Like it or not, America this month got a good, hard look at the other Los Angeles--the city a world apart from the mansions of Beverly Hills and the movie studios of Hollywood. It's a place Ted Watkins Sr. knows well. From Watkins' L-shaped headquarters in South Central L.A., the Watts Labor Community Action Committee has been struggling since 1964 to bring housing, small businesses, and jobs to L.A.'s poorest ghettos.
But now, his office joins the sorry ranks of more than 5,200 shops, markets, and buildings reduced to charred hulks in the already blighted inner city. Nevertheless, with patrons that include some 50 trade unions and a cadre of city officials, the 68-year-old Watkins is determined to rebuild. "I'm not going to let this stop me," he says, surveying the rubble that once was his office.
REBIRTH? In the days that followed the unrest, politicians and business leaders moved quickly to announce a rebirth for L.A.'s pockmarked landscape. That was before reality set in. The price tag is bound to dwarf initial estimates of $1 billion in damages (table). Those costs could overwhelm the city government, not to mention the state of California. Both are facing huge budget deficits.

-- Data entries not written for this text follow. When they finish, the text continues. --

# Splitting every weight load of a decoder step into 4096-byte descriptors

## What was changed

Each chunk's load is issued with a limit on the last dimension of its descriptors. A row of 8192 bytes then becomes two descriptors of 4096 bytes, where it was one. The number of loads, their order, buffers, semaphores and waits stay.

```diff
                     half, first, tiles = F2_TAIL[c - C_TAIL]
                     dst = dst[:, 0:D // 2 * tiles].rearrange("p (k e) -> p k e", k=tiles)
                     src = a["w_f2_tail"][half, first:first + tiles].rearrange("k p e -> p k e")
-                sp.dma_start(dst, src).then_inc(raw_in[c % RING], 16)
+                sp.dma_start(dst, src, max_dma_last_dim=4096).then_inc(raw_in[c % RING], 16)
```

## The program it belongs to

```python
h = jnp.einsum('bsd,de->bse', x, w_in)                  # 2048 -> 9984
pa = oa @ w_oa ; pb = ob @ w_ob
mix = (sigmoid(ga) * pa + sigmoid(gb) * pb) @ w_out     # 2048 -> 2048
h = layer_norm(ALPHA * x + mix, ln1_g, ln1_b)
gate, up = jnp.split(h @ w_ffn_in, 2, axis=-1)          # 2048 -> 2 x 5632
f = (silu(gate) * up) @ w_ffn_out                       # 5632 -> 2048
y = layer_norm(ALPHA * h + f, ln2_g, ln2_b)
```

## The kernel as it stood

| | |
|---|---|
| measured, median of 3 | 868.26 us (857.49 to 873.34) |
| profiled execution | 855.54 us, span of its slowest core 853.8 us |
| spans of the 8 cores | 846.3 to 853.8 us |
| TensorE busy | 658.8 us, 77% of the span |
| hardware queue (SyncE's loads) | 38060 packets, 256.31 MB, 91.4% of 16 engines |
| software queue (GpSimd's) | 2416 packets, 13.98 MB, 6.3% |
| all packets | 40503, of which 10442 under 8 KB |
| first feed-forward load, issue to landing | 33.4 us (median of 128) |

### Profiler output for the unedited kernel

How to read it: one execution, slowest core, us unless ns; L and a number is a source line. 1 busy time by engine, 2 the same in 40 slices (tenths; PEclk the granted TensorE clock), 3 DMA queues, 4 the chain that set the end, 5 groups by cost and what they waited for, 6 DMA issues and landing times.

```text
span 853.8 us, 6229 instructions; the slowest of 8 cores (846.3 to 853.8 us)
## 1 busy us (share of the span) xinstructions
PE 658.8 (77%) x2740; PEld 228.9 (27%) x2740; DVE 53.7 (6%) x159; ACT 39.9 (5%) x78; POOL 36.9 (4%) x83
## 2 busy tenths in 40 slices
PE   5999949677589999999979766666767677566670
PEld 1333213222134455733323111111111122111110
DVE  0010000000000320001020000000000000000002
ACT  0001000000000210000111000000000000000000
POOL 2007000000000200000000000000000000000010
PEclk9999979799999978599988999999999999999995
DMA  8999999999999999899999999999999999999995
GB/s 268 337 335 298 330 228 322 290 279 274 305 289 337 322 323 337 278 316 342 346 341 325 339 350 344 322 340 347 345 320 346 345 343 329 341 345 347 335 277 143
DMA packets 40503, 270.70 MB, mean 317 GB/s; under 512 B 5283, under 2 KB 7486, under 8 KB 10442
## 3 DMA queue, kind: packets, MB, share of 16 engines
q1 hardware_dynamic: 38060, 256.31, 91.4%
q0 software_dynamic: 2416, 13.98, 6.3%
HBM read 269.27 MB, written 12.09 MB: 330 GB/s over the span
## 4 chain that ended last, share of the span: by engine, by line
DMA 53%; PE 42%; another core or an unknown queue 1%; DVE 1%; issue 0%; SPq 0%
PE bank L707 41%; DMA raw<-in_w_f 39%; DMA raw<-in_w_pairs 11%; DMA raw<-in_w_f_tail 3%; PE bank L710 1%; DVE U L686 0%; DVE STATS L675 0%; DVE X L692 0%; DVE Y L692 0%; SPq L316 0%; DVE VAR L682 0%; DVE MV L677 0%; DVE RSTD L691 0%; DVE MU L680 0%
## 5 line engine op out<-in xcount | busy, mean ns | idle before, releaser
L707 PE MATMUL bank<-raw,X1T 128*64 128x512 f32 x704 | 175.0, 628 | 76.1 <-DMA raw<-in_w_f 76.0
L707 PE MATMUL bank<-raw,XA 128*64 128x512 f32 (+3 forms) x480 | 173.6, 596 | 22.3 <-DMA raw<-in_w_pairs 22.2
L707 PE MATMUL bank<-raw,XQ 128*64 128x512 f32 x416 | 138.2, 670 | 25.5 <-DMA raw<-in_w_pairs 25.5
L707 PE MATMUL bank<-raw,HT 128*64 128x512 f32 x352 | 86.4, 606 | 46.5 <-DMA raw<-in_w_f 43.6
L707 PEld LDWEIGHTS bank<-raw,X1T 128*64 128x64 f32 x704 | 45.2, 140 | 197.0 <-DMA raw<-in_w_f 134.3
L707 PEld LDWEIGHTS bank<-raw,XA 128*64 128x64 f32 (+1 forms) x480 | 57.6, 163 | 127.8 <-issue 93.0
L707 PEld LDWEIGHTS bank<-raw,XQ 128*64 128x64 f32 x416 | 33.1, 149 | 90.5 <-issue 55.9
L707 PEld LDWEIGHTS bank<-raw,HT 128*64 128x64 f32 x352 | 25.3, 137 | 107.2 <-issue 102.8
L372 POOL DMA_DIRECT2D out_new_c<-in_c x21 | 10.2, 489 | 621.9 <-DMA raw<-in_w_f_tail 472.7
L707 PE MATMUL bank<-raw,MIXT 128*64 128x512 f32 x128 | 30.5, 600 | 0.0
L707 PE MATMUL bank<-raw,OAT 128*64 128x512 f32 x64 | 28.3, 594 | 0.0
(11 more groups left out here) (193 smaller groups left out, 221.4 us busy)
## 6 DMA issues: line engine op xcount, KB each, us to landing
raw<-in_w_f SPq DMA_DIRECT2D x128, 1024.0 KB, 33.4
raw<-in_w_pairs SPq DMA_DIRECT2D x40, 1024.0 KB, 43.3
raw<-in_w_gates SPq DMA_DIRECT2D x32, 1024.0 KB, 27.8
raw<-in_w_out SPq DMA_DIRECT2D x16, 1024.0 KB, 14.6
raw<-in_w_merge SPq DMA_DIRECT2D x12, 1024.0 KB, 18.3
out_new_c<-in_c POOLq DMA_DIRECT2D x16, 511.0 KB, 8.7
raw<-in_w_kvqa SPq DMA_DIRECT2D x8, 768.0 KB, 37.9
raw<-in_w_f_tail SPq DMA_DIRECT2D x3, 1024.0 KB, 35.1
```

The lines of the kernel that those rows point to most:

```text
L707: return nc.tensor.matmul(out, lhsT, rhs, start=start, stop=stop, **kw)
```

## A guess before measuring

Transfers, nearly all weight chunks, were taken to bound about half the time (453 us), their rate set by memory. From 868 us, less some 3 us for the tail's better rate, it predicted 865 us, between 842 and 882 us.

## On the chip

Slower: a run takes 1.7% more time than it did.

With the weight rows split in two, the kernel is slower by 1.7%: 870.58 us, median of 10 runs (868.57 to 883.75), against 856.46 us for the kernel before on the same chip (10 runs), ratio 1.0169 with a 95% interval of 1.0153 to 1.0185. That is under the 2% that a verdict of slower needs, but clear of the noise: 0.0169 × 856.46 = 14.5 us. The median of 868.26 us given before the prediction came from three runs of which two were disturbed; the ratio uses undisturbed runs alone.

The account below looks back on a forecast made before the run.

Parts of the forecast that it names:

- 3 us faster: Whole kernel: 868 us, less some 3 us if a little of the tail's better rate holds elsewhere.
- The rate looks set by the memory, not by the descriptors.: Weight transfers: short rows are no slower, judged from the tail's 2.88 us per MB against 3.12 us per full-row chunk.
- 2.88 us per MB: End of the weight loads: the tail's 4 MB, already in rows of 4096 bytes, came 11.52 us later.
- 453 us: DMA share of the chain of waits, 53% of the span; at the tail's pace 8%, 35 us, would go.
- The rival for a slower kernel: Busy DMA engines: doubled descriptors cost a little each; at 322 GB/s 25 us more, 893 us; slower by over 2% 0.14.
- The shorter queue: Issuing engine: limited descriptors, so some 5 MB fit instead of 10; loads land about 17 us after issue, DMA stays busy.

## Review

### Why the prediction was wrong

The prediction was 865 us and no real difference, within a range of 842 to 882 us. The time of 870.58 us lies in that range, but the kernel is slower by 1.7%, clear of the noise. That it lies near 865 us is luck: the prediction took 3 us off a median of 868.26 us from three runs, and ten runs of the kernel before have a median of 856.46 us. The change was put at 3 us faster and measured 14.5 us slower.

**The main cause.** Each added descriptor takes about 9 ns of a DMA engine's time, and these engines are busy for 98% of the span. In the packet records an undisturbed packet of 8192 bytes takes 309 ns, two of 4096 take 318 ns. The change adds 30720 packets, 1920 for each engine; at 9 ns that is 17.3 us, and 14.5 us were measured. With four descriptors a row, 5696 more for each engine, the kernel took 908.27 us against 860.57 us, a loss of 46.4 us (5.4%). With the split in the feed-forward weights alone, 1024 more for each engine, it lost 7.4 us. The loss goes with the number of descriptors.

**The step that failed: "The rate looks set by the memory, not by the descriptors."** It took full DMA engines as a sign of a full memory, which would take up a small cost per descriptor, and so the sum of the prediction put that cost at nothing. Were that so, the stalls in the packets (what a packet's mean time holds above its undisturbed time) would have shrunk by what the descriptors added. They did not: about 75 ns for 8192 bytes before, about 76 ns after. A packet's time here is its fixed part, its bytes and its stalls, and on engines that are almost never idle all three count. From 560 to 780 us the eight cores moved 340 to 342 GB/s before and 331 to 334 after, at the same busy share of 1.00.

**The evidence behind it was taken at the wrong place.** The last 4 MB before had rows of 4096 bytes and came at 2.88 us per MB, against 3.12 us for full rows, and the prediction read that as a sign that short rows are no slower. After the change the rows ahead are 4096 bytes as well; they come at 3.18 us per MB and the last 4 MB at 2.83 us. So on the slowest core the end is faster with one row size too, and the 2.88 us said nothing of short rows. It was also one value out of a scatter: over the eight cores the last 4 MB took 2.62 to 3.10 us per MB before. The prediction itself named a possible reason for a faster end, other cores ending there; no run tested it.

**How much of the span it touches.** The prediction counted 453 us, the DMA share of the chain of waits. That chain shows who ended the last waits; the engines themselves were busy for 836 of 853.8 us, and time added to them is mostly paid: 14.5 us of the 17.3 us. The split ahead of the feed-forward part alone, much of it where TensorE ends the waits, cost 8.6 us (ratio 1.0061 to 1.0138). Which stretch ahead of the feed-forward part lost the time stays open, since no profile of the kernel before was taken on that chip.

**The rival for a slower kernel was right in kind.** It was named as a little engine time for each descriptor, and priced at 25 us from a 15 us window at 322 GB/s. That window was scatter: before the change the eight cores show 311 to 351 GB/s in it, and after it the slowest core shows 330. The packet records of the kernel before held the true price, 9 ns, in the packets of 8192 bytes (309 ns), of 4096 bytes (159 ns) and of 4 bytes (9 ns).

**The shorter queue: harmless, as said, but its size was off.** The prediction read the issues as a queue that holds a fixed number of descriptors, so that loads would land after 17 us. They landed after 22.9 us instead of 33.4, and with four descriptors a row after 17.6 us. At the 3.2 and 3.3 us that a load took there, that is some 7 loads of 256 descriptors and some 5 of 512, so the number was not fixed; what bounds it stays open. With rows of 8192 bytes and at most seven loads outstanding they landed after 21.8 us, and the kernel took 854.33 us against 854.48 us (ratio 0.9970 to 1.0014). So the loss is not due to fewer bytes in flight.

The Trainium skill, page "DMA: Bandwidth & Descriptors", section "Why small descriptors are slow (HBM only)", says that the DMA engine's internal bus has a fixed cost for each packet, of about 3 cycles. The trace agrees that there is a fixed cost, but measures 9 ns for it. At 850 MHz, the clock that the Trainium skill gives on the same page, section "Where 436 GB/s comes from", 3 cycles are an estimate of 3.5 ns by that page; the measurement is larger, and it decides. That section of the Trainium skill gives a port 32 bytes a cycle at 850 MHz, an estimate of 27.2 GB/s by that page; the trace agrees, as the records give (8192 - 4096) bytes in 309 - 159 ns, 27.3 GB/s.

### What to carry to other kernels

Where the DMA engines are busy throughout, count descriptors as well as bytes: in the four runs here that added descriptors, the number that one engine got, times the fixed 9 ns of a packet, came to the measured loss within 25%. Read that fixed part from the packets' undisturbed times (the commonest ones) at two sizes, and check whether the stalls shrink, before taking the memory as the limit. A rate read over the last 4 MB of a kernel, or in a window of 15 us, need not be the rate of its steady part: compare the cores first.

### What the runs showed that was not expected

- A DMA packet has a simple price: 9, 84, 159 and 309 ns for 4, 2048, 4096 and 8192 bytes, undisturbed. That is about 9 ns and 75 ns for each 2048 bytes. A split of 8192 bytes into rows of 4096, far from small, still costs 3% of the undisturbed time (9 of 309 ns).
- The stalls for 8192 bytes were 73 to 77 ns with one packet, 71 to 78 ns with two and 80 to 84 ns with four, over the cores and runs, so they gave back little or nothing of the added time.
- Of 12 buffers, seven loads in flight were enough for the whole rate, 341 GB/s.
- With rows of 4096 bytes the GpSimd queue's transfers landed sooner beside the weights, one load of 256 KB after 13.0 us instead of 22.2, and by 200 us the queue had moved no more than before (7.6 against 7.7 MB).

And if business was reluctant to invest in the other L.A. before, it's balking now. "The inner city has never been an easy thing to sell," says Jack Kyser, chief economist at the Economic Development Corp. of L.A. County. "And that was before the images of looting and arson were filling TV screens."
L.A.'s inner neighborhoods have been fading for years. In their heyday just after World War II, factories there provided jobs for workers who churned out airplane components, tires, and Buicks. But the Watts riots of 1965 set things back, and federal spending in the heady days of the Great Society couldn't turn things around. From 1975 to 1985, more than 75,000 jobs disappeared, says Melvin L. Oliver, sociology professor at the University of California at Los Angeles.
The economy's downturn only made things worse, especially in such fields as defense and energy--industries that have traditionally provided work for inner-city residents. Take Lockheed Corp. It was one of the few companies to open plants in the city after the Watts riots. But in 1989, it closed its factory after cutbacks in Pentagon spending. The toll: 500 jobs. And when Boise Cascade Corp. recently sold its plant in Torrance, not far from South Central, it eliminated jobs for 75 workers, who averaged 10 years in school and earned $12 an hour.
To make matters worse, the city population has swelled with the influx of immigrants. Citywide unemployment is at least 2% above the national average, and in South Central it runs as high as 50%. In 1991, a Social Services Dept. survey found that one out of every seven L.A. County residents receives some form of government assistance. That's 1.3 million people, and the aid costs the county more than $2 billion a year.
The chore for government officials, including former Major League Baseball Commissioner Peter V. Ueberroth, the newly appointed head of the city's redevelopment efforts, is to persuade companies to overlook the potential for more crime. "Businesses want a feeling of some comfort in those neighborhoods," says California Governor Pete Wilson, who recently met with executives from 15 of California's largest companies to encourage investment.
SMALL POTATOES. The response was underwhelming: Bank of America pledged $25 million in loans to help businesses rebuild. Other banks pledged less. J. C. Penney Co. will reconstruct its two outlets, as will Circuit City Stores Inc. And former Lakers star Magic Johnson is putting together a group of athletes and stars to invest in new businesses.
But the city needs nothing less than a massive infusion of aid to make a difference. President Bush is promising some $600 million in federal loans and other emergency support, but even that won't be enough. So far, Wilson has balked at approving the 0.25 sales-tax increase some Democrats proposed, which would have helped to make up the difference.
The city has no extra cash, either. The Los Angeles urban enterprise zone program, which provides tax breaks to companies that locate in the inner city, is limping along. And only two days before the riots, a city council committee voted to take $48.3 million earmarked for its Community Redevelopment Agency's low-income housing program to pay for added police and fire services. To make matters worse, more than $100 million in foreign investment, much of it from the Japanese, is also on hold.
Meanwhile, even at this early stage, Ueberroth is running into opposition. Some black leaders are grumbling that the man who pulled off the L.A. Summer Olympics in 1984 is a bad choice for the job, because he is white. And the local companies that he might have counted on for help are facing squeezes of their own: Unocal Corp., which recently announced $900 million in cutbacks, may not replace three gas stations damaged in the South Central violence. With those kinds of roadblocks, the other Los Angeles faces a long climb back--even to its former bleak reality.